Радуясь этому, Аносов в то же время сожалел: "Как жаль, что нет сил подняться против косности санкт-петербургских департаментов. Нижний Тагил рядом; что за радость была бы пустить по колесопроводам черепановский "сухопутный пароход!".
Глава вторая
РОССИЯ БУДЕТ ИМЕТЬ СВОИ КОСЫ ЛУЧШЕ ПРИВОЗНЫХ
Аносов много думал над тем, как облегчить тяжелый труд русского крестьянина. Часто вечерами он извлекал из укладки первые арсинские косы и подолгу рассматривал их. Вспоминалась поездка с Лушей на завод, светлое росистое утро, когда он вместе со стариком Николаем Швецовым взялся за косу. Долго пришлось ждать, пока отпали все препятствия. В 1834 году Аносов перевел Арсинский завод на выделку кос. Однако впереди предстояла жестокая борьба: русским изделиям нужно было открыть дорогу на рынок. Сделать это было нелегко. Россию к этому времени заполонили товарами иностранные фирмы. Передовые помещики, которые ставили сельское хозяйство на новый лад, преклонялись перед заграницей. Оттуда они ввозили машины, плуги, косы и, кто бы мог подумать, даже сохи доставлялись иностранцами! У Арсинского завода был сильный, изворотливый противник - австрийские промышленники, которые снабжали Россию косами.
Многое предстояло сделать, и, прежде всего, нужно было добиться, чтобы русские косы были лучше и дешевле иностранных.
Павел Петрович энергично взялся за дело. Он написал в Московское общество сельского хозяйства письмо, которое было опубликовано в "Земледельческом журнале".
Аносов прекрасно понимал, что его противники готовятся к жестокой схватке. До Златоуста дошли слухи, что австрийский заводчик полковник Фишер прибыл из Шафгаузена в Петербург с партией отличных кос. Он несколько недель осаждал департамент горных дел, подкупал чиновников и добивался испытания своей продукции. Австриец добрался до самого министра финансов Канкрина и уговорил его.

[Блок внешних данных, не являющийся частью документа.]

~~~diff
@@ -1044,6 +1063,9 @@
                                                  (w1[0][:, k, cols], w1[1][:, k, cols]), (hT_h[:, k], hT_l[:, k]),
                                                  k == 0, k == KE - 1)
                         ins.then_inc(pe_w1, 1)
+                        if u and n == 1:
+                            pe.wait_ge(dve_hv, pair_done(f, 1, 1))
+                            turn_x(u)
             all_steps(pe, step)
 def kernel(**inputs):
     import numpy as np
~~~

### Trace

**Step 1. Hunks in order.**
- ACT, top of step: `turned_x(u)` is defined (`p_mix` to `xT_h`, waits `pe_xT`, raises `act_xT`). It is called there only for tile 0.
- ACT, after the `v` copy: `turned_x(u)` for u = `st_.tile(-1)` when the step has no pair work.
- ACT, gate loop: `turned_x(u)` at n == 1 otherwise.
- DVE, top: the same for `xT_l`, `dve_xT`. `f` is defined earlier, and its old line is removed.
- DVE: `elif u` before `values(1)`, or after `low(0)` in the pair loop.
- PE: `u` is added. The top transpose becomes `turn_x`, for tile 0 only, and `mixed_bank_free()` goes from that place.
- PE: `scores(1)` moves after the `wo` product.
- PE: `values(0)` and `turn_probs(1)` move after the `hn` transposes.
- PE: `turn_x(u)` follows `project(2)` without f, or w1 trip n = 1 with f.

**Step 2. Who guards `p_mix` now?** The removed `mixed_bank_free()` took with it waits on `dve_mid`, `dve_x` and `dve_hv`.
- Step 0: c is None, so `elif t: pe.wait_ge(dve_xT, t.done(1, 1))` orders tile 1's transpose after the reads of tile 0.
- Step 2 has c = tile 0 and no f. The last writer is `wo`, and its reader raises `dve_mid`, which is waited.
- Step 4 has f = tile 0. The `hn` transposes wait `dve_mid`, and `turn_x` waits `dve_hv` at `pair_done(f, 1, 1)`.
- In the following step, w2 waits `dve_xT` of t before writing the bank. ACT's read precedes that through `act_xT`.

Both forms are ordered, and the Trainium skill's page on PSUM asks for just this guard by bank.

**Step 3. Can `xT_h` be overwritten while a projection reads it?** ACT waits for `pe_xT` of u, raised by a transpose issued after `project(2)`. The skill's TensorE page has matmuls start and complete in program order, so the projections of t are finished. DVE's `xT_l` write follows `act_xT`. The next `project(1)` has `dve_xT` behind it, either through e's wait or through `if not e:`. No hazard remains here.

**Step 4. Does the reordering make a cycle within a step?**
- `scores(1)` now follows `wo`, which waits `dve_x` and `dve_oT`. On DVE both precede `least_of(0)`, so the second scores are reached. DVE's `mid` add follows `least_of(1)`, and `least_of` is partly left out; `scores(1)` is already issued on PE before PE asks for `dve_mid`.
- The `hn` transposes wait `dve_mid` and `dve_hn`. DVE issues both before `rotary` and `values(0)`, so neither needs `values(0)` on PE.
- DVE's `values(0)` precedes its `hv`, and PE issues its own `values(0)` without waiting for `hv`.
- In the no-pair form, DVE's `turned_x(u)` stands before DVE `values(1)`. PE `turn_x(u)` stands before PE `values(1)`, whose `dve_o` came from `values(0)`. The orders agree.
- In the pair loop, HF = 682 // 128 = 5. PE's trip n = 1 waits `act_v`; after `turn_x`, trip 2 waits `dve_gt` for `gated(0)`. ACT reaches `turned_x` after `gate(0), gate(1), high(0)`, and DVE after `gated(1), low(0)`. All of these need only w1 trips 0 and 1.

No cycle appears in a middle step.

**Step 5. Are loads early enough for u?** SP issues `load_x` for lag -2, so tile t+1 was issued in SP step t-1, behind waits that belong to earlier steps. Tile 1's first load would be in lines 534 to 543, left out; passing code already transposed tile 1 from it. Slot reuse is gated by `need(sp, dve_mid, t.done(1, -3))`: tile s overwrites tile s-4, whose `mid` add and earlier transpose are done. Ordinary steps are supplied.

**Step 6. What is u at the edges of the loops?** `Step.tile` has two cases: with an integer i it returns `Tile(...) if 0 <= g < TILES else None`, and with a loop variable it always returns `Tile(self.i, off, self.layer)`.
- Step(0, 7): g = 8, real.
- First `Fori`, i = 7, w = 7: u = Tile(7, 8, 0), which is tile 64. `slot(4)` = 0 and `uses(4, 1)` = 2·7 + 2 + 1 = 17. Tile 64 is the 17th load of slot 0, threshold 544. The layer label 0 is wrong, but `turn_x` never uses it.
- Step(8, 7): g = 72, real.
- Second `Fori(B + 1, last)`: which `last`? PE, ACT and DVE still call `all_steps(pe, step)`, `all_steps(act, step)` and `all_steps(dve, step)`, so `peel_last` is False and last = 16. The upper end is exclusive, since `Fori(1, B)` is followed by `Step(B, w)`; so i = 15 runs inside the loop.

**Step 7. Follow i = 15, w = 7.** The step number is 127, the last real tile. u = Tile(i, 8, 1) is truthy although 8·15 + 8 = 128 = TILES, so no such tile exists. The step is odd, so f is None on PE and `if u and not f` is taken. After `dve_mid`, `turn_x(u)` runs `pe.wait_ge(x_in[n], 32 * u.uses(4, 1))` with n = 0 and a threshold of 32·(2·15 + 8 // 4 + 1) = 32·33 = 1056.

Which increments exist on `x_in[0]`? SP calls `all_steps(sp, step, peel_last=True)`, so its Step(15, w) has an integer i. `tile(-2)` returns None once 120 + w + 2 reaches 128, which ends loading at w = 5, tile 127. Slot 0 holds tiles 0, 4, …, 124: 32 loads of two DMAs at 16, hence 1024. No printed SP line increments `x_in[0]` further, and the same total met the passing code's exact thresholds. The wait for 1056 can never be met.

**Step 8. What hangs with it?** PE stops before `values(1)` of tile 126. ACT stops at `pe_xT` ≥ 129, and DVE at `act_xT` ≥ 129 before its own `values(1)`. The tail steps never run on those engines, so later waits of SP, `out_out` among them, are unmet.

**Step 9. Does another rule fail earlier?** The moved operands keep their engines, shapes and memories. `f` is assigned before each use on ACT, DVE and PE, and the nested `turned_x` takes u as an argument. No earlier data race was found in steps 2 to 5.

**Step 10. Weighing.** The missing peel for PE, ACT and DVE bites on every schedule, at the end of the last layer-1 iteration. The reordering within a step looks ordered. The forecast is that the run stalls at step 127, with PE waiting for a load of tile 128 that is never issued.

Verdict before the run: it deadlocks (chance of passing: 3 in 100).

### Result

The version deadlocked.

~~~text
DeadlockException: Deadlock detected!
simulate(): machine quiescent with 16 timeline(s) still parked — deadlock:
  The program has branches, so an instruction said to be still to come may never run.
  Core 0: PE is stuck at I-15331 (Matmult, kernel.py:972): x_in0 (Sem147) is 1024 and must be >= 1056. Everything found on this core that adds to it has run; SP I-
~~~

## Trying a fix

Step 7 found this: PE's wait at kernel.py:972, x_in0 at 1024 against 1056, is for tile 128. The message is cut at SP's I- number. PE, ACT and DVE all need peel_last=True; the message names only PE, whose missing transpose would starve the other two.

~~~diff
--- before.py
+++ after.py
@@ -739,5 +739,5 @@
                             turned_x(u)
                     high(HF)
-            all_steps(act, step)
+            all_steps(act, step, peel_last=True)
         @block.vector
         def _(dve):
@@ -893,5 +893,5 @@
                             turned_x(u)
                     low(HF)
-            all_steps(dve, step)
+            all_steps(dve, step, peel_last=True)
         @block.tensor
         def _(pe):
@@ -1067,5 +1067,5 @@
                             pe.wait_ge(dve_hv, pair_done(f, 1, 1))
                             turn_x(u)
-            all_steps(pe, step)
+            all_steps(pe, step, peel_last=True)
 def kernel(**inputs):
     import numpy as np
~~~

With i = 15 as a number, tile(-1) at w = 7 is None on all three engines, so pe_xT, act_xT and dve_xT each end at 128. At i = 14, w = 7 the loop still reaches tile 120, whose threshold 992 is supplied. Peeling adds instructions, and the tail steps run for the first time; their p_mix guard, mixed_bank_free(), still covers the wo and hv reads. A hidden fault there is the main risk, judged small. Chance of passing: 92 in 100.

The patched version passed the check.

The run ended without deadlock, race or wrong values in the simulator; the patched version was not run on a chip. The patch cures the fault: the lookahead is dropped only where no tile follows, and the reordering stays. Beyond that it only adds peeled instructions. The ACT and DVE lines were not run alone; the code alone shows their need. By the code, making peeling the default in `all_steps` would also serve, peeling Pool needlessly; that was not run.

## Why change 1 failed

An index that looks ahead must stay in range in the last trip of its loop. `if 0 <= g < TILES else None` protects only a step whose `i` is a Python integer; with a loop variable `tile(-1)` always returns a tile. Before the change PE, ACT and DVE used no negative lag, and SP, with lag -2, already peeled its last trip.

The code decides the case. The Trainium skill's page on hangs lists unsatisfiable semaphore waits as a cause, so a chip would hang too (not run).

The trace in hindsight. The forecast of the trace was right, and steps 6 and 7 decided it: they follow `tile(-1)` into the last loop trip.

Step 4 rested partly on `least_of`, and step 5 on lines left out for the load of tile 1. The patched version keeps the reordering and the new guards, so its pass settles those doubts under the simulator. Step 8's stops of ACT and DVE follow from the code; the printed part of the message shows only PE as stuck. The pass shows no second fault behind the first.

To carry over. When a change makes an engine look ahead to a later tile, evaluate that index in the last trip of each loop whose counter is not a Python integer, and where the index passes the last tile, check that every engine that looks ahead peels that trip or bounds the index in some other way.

Павел Петрович предвидел трудности и всю зиму находился на Арсинском заводе. Изредка он заезжал домой, прокуренный дымом, усталый и пыльный, и, наспех перекусив, уже бежал на оружейную фабрику. Татьяна Васильевна умоляюще смотрела на мужа:
- Павел, ты бы пожалел себя! Отдохни с дороги!
Но Аносова не тянуло к домашним делам, он торопился к литейщикам, где его поджидал Швецов.
В тревогах и в непрерывной работе прошла зима. Наступил март. Косы были готовы. Вскоре пришло уведомление департамента о предстоящем испытании. Косы уложили в ящики и погрузили на подводы.
Павел Петрович написал второе письмо в Московское общество сельского хозяйства:
"Милостивый государь! Посылаю при сем в Москву косы с большей надеждой, нежели прежняя. Испытания прошедшей осенью, меры, принятые к избежанию недостатков, и частая поверка заставляют меня быть уверенным, что они выдержат все пробы, необходимые для кошения. Из 15 кос, взятых для общества, только одна, большой руки, несколько трудно отбивалась, но и ту я послал, не желая отступать от уведомления, что косы взяты без выбора. Впрочем, опыт на деле покажет ее достоинство.